Documentation

API Clients

View, create, and delete API Clients

To interact with commercetools Composable Commerce APIs, use an API Client with dedicated scopes that allow read or write access to resources within your project.
You must create your first API Client in the Merchant Center. After that, you can create additional clients in the Merchant Center or through the API Clients API. You can use the API Clients endpoints only from an authorized API Client.

The API Clients API is especially useful for Infrastructure as Code (IaC) tooling and for frequently rotating your API secrets.

commercetools Composable Commerce APIs use OAuth 2.0 for authorization.
Once you create an API Client, you cannot change it. The secret is visible only in the response when creating the API Client.

This API allows you to configure the expiration times of OAuth tokens for your API Client. If you want to set expiration times different to the default values shown below, you need to use this API instead of the Merchant Center for creating your API Client.

Token typeDefaultMinimumMaximum
access token48 hours1 hour7 days
refresh token200 days30 seconds1 year
Due to the sensitive nature of this API, it can not be used with the manage_project:{projectKey} scope, but only with manage_api_clients:{projectKey}.
Learn more about Composable Commerce OAuth 2.0 for API authentication in our self-paced Authorization flows and API Clients module.

Representations

APIClient

id
String
The OAuth2 client_id that can be used to obtain an access token.
name
String

Name of the APIClient.

scope
String
Whitespace-separated list of OAuth scopes that can be used when obtaining an access token.
secret
String
Only shown once in the response of creating the APIClient. This is the OAuth2 client_secret that can be used to obtain an access token.
lastUsedAt
Date
Date of the last day this APIClient was used to obtain an access token.
deleteAt
DateTime

If set, the Client will be deleted on (or shortly after) this point in time.

accessTokenValiditySeconds
Int
Expiration time in seconds for each access token obtained by the APIClient.
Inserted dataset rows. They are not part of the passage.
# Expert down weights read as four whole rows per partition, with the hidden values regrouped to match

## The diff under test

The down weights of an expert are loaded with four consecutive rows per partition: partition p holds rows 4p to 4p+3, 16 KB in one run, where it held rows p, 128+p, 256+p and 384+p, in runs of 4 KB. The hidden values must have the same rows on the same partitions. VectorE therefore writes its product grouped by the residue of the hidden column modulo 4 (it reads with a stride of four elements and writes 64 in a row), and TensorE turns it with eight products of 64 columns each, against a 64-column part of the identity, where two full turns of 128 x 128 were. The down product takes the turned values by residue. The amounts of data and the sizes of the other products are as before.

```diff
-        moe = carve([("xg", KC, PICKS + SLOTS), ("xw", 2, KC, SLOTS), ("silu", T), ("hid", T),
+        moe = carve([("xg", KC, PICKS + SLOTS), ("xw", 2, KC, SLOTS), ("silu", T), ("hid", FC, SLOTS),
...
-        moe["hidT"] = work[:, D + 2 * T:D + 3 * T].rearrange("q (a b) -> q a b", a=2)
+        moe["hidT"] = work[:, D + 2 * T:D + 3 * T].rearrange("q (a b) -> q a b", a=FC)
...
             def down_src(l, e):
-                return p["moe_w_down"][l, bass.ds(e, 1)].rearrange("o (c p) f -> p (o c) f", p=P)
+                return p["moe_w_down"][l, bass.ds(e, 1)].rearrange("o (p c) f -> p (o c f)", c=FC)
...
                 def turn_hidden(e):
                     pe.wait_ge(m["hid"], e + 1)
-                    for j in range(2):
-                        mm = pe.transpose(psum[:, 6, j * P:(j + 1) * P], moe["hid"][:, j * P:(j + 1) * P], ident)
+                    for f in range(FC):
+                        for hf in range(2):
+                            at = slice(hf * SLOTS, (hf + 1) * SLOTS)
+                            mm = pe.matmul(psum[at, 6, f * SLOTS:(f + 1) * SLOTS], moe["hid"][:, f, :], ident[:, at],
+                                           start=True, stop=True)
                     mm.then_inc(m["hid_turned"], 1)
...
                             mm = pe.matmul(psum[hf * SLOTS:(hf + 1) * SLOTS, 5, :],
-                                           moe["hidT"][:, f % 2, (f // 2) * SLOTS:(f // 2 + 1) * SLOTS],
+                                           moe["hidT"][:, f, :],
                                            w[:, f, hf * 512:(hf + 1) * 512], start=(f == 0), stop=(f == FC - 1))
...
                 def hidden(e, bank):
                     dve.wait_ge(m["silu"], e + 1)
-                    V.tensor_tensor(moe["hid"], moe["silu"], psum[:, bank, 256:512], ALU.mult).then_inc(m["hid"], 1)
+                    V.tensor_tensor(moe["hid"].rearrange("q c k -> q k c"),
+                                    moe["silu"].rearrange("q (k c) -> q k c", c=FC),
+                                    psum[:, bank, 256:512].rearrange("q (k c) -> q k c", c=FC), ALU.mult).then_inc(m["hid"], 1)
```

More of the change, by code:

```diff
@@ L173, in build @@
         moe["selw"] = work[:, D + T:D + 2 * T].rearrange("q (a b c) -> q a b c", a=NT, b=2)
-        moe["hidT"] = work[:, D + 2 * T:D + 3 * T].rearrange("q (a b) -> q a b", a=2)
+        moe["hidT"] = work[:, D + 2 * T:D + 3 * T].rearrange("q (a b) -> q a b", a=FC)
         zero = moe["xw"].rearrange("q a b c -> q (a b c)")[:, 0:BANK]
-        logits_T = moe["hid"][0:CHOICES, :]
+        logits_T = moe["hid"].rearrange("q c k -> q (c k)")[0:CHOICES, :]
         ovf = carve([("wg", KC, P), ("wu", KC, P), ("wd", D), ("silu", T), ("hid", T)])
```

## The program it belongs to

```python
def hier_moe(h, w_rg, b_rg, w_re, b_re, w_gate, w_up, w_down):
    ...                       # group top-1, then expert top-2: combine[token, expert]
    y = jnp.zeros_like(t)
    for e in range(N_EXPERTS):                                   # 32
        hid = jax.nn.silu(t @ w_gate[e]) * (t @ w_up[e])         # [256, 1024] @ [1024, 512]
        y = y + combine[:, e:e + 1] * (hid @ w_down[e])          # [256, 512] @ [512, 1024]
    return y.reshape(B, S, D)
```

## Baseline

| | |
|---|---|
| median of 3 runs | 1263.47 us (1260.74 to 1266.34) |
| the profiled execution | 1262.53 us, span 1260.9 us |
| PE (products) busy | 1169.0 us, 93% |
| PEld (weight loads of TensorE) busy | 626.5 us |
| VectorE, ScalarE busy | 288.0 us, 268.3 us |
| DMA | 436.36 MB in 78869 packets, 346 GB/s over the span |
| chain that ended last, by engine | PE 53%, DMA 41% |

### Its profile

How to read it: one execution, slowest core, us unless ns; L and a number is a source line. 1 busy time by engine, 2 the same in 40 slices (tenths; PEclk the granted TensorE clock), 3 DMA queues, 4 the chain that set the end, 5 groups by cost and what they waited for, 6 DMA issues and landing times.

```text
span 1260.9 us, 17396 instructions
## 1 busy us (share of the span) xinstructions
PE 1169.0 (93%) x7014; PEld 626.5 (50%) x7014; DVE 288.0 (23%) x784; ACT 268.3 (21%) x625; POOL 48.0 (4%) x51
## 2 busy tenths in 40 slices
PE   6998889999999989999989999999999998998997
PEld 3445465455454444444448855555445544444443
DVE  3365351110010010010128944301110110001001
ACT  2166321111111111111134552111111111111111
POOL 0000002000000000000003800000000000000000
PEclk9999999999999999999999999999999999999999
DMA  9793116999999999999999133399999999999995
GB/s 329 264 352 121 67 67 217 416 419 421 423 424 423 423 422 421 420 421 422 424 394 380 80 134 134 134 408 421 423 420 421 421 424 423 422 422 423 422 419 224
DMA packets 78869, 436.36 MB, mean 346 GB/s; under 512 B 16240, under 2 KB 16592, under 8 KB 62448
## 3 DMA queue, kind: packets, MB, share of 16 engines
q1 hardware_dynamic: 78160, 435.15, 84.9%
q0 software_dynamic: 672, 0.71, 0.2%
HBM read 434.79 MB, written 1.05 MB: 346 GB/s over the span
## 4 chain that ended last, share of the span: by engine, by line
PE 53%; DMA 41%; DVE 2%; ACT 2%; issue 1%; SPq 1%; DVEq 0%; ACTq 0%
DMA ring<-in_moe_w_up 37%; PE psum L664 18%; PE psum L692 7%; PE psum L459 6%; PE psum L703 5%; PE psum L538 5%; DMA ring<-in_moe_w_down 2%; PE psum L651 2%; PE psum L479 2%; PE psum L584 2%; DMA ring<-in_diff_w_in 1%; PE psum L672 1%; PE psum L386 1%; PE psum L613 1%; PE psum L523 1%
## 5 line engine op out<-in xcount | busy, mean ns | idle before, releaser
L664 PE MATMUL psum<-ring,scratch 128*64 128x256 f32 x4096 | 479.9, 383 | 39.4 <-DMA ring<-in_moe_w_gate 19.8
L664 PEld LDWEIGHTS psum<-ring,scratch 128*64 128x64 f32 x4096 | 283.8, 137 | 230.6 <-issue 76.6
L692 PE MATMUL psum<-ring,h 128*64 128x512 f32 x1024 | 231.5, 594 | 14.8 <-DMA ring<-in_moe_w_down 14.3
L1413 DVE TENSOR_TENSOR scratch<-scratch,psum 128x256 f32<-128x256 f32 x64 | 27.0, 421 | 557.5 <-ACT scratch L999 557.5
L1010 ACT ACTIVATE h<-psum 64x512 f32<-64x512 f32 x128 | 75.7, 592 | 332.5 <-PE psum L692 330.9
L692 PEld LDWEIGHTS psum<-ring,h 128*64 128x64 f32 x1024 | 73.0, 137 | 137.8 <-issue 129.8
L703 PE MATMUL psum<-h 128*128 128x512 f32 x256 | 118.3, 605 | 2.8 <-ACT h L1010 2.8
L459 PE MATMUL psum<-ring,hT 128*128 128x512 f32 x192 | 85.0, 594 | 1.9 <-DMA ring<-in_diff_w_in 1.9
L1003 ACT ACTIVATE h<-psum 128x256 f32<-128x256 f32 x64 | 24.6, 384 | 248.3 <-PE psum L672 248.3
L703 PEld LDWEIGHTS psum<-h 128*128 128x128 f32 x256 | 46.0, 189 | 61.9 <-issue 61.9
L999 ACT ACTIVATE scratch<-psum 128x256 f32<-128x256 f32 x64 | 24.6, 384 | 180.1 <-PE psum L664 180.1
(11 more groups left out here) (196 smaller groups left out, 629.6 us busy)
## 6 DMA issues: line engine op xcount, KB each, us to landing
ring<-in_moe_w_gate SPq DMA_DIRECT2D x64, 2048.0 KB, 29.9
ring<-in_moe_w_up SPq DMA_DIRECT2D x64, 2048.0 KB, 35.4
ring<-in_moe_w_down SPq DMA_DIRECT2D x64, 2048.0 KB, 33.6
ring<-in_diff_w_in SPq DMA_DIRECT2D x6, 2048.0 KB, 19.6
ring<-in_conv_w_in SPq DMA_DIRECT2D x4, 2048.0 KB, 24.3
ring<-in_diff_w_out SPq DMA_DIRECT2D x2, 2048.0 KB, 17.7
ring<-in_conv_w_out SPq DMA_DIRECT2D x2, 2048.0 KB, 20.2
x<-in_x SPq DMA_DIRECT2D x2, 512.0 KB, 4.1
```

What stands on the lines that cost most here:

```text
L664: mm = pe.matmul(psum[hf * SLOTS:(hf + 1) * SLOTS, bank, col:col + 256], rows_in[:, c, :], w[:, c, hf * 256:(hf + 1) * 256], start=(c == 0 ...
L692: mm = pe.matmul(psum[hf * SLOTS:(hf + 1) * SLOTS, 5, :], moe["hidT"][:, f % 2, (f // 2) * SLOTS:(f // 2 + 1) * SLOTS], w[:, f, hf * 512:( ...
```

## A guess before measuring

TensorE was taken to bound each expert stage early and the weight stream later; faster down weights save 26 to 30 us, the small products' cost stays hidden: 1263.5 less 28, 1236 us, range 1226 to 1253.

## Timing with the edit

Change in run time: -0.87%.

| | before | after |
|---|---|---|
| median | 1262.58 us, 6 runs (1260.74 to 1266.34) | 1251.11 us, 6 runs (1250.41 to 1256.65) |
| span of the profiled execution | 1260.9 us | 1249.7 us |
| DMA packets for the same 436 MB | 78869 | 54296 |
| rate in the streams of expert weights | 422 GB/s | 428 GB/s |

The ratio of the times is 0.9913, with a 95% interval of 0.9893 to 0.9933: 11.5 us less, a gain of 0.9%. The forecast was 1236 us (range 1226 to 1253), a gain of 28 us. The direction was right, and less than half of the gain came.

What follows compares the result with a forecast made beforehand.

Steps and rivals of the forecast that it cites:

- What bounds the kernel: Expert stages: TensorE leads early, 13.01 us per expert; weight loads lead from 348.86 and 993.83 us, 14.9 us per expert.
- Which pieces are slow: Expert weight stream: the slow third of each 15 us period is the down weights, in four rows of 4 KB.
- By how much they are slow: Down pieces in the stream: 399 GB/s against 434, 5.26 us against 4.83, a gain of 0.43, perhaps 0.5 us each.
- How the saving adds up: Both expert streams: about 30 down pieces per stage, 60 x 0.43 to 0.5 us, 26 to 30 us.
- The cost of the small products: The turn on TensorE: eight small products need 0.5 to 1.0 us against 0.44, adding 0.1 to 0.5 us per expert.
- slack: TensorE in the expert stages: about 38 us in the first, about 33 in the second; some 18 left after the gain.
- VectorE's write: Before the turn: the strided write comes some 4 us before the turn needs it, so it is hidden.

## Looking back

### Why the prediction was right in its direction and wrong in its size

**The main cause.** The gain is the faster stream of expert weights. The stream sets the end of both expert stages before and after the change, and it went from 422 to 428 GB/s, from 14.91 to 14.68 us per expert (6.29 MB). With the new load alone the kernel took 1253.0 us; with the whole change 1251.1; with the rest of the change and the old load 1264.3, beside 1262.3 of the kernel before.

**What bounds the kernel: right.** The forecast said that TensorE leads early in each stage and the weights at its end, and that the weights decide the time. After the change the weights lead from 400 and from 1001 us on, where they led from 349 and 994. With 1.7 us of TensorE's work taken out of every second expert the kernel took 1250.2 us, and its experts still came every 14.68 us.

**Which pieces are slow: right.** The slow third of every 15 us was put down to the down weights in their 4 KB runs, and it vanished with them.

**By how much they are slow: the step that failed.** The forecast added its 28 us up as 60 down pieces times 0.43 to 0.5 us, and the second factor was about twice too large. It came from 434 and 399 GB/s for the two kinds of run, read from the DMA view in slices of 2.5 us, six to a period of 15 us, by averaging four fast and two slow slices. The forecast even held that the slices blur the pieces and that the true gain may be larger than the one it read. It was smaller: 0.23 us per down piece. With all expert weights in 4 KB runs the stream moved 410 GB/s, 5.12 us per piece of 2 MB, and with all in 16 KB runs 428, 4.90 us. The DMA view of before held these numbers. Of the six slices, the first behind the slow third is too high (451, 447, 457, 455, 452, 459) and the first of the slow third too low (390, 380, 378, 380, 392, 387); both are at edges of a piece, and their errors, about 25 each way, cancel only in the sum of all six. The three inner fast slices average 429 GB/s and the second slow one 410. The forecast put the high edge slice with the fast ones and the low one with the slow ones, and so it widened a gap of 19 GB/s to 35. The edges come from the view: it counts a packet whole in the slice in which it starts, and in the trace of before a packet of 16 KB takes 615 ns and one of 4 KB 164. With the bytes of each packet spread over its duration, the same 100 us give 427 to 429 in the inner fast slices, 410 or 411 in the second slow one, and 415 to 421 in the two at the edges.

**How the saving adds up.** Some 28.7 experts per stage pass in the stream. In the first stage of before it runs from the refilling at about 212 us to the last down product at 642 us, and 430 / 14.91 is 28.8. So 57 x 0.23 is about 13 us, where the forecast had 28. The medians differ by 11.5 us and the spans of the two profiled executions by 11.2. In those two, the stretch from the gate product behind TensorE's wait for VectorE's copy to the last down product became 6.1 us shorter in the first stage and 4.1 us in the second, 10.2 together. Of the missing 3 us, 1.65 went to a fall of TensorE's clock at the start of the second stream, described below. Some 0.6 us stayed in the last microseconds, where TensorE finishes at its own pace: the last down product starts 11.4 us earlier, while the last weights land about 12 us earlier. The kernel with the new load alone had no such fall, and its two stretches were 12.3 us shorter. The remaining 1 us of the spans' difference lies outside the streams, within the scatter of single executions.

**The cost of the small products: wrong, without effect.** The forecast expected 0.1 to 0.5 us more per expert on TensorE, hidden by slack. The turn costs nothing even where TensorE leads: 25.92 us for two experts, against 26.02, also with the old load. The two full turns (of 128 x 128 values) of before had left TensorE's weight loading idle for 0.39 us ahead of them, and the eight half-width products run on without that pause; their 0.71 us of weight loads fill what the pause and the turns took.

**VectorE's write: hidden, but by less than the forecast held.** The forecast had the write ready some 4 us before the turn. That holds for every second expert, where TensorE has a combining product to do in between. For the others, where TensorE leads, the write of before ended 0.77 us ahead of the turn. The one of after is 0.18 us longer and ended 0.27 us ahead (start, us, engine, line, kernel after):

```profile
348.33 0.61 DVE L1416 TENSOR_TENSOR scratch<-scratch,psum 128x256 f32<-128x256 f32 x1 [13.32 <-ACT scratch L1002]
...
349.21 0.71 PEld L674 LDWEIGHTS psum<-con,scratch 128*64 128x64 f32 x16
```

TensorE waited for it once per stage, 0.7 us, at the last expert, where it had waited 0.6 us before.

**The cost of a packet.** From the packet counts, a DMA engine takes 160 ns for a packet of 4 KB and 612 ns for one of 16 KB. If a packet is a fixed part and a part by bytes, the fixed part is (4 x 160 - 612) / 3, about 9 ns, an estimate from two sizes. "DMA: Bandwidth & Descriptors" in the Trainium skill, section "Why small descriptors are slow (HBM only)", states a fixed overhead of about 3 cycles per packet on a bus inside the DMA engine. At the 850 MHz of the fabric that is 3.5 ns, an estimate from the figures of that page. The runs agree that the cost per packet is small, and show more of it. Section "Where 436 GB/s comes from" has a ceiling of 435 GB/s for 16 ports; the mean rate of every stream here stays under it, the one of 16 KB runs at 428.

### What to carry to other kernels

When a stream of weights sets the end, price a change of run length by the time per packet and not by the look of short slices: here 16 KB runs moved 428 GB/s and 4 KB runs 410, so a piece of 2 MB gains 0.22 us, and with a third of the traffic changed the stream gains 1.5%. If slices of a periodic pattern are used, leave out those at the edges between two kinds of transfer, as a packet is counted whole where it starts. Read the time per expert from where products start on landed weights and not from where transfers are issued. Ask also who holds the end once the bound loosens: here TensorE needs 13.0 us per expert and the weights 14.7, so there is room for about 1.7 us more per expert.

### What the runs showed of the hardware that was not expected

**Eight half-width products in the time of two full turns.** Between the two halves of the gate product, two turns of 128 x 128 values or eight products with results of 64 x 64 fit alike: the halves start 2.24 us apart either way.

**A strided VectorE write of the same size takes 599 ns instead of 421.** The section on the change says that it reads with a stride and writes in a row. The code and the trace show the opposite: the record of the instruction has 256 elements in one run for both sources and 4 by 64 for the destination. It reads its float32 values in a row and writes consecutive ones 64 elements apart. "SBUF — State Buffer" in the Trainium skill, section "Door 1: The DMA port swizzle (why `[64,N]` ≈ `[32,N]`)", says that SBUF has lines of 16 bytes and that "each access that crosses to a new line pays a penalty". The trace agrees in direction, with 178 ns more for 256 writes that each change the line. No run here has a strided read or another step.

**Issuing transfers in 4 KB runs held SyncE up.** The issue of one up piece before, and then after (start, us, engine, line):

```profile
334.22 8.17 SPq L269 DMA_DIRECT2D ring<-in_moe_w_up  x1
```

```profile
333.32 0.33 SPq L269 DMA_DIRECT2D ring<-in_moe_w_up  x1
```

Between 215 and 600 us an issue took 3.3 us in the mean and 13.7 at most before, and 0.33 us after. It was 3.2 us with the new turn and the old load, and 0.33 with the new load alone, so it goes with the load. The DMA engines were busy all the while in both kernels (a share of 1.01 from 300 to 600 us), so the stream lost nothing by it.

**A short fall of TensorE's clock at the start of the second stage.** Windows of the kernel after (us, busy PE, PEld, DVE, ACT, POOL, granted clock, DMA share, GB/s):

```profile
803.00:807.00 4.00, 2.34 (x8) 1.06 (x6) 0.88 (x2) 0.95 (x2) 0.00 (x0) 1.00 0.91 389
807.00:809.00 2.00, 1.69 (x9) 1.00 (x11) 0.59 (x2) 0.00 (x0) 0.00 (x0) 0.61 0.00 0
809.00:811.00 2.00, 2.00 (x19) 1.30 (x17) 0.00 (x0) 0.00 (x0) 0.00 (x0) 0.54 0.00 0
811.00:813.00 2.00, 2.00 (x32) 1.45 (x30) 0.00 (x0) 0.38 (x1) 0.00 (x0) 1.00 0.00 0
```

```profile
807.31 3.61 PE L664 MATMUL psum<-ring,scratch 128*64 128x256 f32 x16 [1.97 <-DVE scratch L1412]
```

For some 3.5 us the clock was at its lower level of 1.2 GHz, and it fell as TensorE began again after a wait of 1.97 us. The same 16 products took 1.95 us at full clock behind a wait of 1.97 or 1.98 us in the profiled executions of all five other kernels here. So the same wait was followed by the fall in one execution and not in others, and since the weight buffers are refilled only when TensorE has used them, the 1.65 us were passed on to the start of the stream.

Only present when set with the APIClientDraft. If not present the default value applies.
Default172800Minimum3600Maximum604800
refreshTokenValiditySeconds
Int
Inactivity expiration time in seconds for each refresh token obtained by the APIClient. Only present when set with the APIClientDraft. If not present the default value applies.
Default17280000Minimum30Maximum31536000
createdAt
DateTime

Date and time (UTC) the APIClient was initially created.

APIClientDraft

name
String

Name of the APIClient.

scope
String
Whitespace-separated list of OAuth scopes that can be used when obtaining an access token.
deleteDaysAfterCreation
Int

If set, the Client will be deleted after the specified amount of days.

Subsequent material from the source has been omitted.